The Medicines and Healthcare Products Regulatory Agency (MHRA) has approved Krazati (adagrasib) to treat non-small cell lung cancer (NSCLC) in adult patients.

It is a targeted treatment option for patients with KRASG12C mutation when the cancer has spread to other body parts.

They also informed that the drug is for patients who “failed” to respond to prior therapies.

The health regulator confirmed that Krazati attaches to the protein and stops it from working, which “may slow down or stop the growth of the cancer.”

This new drug is manufactured by a biotechnology company, Mirati Therapeutics, that discovers new therapies to cure patients with cancer.

Alan Sandler, chief medical officer of Mirati Therapeutics said: “KRAZATI offers a compelling therapeutic option for patients with previously treated locally advanced NSCLC with a KRASG12C mutation.

“MHRA’s authorisation is a significant step towards improving the options available for patients and clinicians in Great Britain.”

Krazati is available in 200mg tablet form, and patients are recommended to take three tablets at the same time twice a day.

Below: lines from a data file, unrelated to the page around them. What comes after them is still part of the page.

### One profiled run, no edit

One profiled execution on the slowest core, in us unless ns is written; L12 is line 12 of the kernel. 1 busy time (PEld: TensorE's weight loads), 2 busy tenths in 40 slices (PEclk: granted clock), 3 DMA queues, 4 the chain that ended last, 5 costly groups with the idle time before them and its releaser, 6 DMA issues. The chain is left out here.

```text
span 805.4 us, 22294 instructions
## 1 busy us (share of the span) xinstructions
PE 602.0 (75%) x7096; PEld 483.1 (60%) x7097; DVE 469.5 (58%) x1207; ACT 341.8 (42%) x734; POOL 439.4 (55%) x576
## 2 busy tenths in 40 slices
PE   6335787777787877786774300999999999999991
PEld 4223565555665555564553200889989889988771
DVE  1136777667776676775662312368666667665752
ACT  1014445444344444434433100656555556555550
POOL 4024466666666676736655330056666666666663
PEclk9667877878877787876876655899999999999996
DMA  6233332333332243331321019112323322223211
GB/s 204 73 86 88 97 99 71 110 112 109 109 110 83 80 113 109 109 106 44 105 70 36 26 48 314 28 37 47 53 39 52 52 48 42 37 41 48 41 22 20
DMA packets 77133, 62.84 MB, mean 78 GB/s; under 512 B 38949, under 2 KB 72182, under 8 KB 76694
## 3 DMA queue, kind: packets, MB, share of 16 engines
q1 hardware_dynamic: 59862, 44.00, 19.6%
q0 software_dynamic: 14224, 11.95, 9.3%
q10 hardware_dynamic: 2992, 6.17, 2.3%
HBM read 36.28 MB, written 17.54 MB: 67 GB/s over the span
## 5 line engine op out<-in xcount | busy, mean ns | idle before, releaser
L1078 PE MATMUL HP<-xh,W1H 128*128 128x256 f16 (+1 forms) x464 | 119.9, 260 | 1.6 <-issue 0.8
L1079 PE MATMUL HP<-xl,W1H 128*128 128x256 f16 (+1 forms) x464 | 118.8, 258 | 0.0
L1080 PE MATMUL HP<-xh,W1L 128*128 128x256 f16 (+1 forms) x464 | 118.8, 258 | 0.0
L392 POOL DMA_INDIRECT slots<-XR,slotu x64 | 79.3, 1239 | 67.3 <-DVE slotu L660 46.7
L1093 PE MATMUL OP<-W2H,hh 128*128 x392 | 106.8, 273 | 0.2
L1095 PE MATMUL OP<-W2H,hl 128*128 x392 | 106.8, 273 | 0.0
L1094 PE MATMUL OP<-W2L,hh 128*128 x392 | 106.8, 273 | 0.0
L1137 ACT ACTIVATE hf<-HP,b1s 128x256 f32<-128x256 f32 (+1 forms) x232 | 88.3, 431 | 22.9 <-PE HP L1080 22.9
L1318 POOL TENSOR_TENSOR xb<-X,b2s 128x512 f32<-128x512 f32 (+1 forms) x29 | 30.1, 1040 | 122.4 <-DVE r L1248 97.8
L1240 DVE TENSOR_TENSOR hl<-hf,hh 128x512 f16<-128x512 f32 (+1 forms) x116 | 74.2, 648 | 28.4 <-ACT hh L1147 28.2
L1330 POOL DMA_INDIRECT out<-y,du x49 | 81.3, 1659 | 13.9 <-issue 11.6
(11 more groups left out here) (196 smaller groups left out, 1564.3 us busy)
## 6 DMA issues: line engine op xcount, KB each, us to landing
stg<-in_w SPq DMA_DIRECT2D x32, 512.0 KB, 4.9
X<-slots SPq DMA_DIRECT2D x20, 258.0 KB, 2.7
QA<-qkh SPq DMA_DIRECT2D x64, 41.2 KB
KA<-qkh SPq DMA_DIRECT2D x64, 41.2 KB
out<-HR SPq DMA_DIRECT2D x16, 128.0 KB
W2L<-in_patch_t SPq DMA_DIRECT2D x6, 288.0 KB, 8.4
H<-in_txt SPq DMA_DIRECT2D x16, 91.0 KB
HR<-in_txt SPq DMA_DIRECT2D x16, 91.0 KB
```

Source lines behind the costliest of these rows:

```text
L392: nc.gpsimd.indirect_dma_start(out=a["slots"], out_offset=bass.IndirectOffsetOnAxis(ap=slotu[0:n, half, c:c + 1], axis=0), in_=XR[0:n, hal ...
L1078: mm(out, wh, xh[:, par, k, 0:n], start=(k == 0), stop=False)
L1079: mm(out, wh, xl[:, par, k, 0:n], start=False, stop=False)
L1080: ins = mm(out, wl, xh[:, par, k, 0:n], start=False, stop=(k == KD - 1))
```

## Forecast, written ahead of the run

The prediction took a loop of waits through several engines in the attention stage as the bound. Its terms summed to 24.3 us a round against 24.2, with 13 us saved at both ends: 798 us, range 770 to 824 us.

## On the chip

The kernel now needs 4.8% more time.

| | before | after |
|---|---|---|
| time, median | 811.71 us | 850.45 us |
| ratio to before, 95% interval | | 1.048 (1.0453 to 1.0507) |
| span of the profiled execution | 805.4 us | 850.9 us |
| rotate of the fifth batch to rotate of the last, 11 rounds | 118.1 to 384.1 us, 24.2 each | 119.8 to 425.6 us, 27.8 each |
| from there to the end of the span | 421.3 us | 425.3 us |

However, the medicine has various side effects that can lower red blood cell counts resulting in tiredness and pale skin.

The other side effects include loss of appetite, feeling dizzy, nausea, diarrhoea, vomiting, and headache due to low blood sodium levels.

More than 43,000 new lung cancer cases are reported every year in the UK and NSCLC accounts for approximately 80-85 per cent of these cases.

It is estimated that 13-14 per cent of patients with this type of lung cancer produce the KRAS G12C protein.